• What is needed
Once you find the line that contains "L0_xattn_Wq: float32 [256, 1024]", write out that line and every line after it to the end of the records, exactly and with nothing else.
------------------------
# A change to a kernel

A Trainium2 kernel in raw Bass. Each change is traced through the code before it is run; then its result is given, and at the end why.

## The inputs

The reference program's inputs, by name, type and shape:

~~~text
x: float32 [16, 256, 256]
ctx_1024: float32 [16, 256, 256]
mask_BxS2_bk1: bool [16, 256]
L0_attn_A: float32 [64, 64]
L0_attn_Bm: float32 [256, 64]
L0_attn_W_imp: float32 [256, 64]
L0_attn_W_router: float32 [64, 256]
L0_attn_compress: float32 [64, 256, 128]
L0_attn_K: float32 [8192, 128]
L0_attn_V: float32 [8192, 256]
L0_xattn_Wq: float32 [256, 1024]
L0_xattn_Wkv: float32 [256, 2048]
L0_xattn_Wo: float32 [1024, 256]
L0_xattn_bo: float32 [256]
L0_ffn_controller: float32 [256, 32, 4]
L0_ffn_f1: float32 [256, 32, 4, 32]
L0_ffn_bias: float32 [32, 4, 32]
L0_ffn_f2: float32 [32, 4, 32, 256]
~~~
------------------------
• Task response
L0_xattn_Wq: float32 [256, 1024]
L0_xattn_Wkv: float32 [256, 2048]
L0_xattn_Wo: float32 [1024, 256]
L0_xattn_bo: float32 [256]
L0_ffn_controller: float32 [256, 32, 4]
L0_ffn_f1: float32 [256, 32, 4, 32]
L0_ffn_bias: float32 [32, 4, 32]
L0_ffn_f2: float32 [32, 4, 32, 256]
~~~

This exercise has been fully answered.